Additionally, doctors surveyed believe that they will themselves need to be experts in the use of digital health technologies, with 73 per cent of clinicians agreeing that these skills will be ‘desirable’ within the next two-three years. Accordingly, 55 per cent expressed as ‘desirable’ the transition towards ‘telehealth’, agreeing that remote routine checkups should form the majority of patient-clinician interactions within the next 2-3 years.

While more than half (51 per cent) of clinicians welcomed the prospect of medical students using generative AI-powered tools as part of their medical education in the next 2-3 years, clinicians from the UK and the US were found to be more reserved about generative AI technologies supporting medical students; only 33 per cent in the UK and 40 per cent in the US found this ‘desirable’.
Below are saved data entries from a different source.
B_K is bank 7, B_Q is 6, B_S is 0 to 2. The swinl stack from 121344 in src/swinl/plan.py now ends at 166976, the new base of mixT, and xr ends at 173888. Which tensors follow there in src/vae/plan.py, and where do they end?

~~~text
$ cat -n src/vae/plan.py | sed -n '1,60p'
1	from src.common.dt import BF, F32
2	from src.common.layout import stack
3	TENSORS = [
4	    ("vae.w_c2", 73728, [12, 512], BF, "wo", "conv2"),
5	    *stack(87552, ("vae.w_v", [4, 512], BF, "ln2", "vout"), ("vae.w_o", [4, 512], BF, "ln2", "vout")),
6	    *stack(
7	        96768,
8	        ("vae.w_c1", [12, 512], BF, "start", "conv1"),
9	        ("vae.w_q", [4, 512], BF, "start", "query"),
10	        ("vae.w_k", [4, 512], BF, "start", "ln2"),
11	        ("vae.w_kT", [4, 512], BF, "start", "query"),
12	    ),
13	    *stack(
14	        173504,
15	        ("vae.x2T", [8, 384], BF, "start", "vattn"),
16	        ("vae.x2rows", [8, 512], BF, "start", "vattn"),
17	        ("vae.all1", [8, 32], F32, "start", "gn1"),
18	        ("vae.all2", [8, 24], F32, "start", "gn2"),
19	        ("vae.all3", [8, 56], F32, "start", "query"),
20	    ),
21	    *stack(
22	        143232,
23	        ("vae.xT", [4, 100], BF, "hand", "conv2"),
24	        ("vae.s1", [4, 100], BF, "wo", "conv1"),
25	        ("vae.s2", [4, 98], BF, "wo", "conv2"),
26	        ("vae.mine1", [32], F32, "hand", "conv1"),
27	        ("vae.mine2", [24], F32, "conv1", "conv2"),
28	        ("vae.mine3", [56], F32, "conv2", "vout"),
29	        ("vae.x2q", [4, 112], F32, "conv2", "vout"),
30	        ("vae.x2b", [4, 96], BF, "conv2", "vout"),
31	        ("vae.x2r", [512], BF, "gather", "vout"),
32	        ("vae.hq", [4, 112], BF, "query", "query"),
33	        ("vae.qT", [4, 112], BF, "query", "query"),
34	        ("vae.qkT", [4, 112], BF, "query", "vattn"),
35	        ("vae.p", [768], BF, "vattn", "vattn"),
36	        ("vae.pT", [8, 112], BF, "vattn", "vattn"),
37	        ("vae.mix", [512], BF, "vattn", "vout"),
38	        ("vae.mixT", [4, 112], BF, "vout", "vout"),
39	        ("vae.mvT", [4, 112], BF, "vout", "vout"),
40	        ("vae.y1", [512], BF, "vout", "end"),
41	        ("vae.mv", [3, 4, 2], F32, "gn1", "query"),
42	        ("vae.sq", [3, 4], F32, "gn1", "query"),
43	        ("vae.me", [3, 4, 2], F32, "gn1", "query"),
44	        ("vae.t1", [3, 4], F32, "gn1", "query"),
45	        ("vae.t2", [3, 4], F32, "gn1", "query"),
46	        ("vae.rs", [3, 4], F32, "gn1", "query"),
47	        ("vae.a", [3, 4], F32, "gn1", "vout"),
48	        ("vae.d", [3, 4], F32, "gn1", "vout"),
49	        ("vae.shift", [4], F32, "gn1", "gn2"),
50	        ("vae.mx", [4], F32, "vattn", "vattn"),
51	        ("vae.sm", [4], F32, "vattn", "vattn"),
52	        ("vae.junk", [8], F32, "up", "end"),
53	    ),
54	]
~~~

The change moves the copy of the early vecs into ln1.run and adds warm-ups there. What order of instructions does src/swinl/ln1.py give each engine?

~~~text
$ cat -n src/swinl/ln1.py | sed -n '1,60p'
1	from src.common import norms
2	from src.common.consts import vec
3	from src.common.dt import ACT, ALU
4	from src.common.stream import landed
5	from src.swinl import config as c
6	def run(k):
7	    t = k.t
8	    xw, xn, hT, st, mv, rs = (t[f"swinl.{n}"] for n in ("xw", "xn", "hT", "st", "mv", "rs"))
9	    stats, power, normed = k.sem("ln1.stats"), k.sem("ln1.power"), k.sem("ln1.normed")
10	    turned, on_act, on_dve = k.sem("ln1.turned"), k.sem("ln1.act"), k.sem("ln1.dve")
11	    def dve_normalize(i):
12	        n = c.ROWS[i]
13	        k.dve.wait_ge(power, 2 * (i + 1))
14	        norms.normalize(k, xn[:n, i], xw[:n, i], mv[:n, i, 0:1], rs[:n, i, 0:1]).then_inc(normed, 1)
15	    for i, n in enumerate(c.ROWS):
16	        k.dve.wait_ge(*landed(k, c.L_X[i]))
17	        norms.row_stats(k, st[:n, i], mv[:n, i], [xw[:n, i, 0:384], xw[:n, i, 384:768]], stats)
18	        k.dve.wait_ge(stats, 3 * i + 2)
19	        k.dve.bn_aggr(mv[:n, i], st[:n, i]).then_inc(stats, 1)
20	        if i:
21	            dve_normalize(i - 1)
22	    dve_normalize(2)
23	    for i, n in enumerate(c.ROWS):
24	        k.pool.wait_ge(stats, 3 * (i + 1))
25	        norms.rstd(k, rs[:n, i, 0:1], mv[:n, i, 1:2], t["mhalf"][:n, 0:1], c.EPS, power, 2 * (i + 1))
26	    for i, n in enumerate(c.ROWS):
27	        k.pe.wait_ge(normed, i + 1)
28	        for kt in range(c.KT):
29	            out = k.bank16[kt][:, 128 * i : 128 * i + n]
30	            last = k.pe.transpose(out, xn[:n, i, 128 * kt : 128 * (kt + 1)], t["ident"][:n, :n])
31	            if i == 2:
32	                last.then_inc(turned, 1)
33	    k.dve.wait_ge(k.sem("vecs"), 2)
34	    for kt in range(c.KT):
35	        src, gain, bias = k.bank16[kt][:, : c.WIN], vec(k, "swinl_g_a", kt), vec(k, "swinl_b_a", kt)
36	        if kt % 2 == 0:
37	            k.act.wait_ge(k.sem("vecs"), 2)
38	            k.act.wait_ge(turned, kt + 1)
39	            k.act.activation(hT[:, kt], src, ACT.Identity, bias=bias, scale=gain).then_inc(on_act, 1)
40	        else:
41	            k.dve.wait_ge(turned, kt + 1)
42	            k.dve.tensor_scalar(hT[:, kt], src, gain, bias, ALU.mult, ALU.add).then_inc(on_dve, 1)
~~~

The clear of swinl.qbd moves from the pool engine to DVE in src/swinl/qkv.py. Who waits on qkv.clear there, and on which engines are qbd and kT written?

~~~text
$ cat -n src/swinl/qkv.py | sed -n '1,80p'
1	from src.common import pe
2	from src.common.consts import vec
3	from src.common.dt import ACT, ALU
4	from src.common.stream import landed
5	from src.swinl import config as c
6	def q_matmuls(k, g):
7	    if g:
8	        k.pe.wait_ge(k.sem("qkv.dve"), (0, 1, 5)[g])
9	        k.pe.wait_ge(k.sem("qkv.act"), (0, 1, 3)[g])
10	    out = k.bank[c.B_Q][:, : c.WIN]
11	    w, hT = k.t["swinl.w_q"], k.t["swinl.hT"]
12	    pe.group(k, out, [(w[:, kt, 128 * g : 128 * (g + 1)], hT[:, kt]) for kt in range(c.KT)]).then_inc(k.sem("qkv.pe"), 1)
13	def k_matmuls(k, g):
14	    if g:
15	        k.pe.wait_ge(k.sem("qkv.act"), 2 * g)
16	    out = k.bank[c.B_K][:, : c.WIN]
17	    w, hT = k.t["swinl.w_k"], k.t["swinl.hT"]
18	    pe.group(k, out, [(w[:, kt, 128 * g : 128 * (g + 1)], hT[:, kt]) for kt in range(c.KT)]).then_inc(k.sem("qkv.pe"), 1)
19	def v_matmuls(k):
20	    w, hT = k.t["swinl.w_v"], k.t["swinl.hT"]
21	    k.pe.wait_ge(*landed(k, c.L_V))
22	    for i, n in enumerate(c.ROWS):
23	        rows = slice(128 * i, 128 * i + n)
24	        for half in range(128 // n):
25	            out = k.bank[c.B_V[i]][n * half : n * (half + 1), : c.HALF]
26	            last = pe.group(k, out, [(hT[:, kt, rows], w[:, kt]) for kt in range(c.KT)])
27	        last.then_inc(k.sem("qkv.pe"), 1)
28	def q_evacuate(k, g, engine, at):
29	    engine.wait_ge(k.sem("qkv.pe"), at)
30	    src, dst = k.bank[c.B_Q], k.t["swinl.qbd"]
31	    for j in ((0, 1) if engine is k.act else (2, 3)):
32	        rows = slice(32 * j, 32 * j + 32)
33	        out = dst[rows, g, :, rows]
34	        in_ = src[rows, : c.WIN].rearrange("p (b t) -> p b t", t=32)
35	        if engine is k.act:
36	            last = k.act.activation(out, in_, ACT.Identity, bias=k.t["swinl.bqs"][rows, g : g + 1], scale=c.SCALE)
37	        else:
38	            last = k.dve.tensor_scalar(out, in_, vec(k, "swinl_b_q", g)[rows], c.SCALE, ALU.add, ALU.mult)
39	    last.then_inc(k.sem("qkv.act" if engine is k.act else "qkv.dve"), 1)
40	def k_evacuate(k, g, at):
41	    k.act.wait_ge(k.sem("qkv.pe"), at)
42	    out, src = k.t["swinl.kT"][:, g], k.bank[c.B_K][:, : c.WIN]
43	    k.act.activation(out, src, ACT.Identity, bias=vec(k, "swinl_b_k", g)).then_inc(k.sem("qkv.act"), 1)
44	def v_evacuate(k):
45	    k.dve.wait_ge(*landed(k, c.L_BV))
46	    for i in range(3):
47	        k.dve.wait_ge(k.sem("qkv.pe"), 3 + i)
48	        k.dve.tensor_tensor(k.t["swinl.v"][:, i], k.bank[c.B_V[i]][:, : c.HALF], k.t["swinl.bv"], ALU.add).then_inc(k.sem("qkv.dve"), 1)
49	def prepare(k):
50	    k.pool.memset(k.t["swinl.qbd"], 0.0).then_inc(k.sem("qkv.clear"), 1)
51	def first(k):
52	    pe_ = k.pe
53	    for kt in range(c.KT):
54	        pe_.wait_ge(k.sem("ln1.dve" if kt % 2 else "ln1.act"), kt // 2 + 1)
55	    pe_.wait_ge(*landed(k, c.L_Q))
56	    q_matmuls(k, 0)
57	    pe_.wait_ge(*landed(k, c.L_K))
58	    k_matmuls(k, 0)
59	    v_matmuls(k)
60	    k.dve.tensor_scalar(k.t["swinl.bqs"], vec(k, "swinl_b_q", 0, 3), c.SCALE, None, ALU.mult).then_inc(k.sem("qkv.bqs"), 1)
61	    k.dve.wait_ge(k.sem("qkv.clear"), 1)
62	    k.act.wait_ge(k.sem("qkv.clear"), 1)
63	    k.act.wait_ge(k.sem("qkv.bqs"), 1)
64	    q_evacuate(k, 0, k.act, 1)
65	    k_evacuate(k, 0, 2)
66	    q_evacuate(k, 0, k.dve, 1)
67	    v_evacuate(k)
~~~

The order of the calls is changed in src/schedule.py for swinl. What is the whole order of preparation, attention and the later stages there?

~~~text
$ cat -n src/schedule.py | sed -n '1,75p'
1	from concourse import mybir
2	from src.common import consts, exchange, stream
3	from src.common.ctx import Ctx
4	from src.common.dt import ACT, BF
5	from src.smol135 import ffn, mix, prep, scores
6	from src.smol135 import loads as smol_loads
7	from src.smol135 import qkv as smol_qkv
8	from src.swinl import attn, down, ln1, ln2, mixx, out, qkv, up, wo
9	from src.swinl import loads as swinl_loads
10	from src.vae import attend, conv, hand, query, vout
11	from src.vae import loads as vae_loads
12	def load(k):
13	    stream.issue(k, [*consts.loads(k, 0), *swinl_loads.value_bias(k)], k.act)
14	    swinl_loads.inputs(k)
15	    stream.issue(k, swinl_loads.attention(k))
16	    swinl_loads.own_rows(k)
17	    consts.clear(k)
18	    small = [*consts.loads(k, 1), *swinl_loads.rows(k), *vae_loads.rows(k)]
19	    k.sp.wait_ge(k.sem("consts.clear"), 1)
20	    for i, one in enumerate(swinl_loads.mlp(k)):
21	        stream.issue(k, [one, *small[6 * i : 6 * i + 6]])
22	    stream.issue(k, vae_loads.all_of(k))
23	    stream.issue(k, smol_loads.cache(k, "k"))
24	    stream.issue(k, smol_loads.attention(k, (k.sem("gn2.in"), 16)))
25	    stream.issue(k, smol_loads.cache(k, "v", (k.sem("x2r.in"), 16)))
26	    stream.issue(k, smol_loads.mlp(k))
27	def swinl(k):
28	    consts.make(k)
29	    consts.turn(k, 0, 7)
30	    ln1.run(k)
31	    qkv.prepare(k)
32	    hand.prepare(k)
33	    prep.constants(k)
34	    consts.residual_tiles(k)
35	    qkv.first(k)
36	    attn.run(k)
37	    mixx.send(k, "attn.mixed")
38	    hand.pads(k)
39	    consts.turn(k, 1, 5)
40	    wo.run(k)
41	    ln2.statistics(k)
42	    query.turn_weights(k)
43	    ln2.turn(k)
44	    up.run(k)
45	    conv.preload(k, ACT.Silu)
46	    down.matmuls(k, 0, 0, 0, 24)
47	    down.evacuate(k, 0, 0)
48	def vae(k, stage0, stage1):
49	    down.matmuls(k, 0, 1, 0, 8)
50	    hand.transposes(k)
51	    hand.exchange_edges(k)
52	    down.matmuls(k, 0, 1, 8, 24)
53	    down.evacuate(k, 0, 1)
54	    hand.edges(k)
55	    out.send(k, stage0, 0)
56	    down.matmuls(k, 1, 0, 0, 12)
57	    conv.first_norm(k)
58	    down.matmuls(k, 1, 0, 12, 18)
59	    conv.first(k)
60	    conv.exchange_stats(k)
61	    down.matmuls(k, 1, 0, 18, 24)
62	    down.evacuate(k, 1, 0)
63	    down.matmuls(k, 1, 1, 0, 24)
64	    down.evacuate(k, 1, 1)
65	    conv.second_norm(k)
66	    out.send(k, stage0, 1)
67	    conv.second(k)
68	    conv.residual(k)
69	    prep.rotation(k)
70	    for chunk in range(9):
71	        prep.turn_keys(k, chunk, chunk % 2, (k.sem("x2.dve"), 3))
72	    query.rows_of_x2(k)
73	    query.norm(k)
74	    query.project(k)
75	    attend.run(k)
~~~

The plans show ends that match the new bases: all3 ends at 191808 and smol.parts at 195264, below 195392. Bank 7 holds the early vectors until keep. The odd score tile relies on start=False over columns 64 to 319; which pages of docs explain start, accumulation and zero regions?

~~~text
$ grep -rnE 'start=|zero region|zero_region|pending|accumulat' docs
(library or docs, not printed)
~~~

Jan Herzhoff, President of Elsevier Health said: “As healthcare systems continue to face significant challenges, we must raise the voices of doctors and nurses worldwide to understand how we can best support them and the patients they care for. In this pursuit, advanced technology combined with trusted medical content emerges as a powerful ally, and generative AI, particularly, shows immense promise in helping clinicians.”

Mr. Herzhoff added: “By equipping clinicians with advanced tools and training to support their clinical decision-making, doctors and nurses will be empowered to allocate more time to the human aspect of patient care.”

As global healthcare systems progress towards a more digital-first approach, the findings in the Clinician of the Future 2023 report demonstrate that the workforce not only recognises the potential new technologies like generative AI can provide to innovate global healthcare, but also their beneficial impacts on patient care.

Josh Schoeller, President, Global Clinical Solutions at Elsevier and CEO, Healthcare at LexisNexis Risk Solutions said, “Elsevier is renowned for powerful point-of-care solutions that support clinicians throughout their workday. We have been at the forefront of developing clinical solutions tools, prioritising the responsible use of AI, while anticipating and staying ahead of the latest technology trends. We are deeply committed to listening to the needs of clinicians so we can continuously enhance our products to create efficiencies, enabling clinicians to prioritise delivering life-saving care.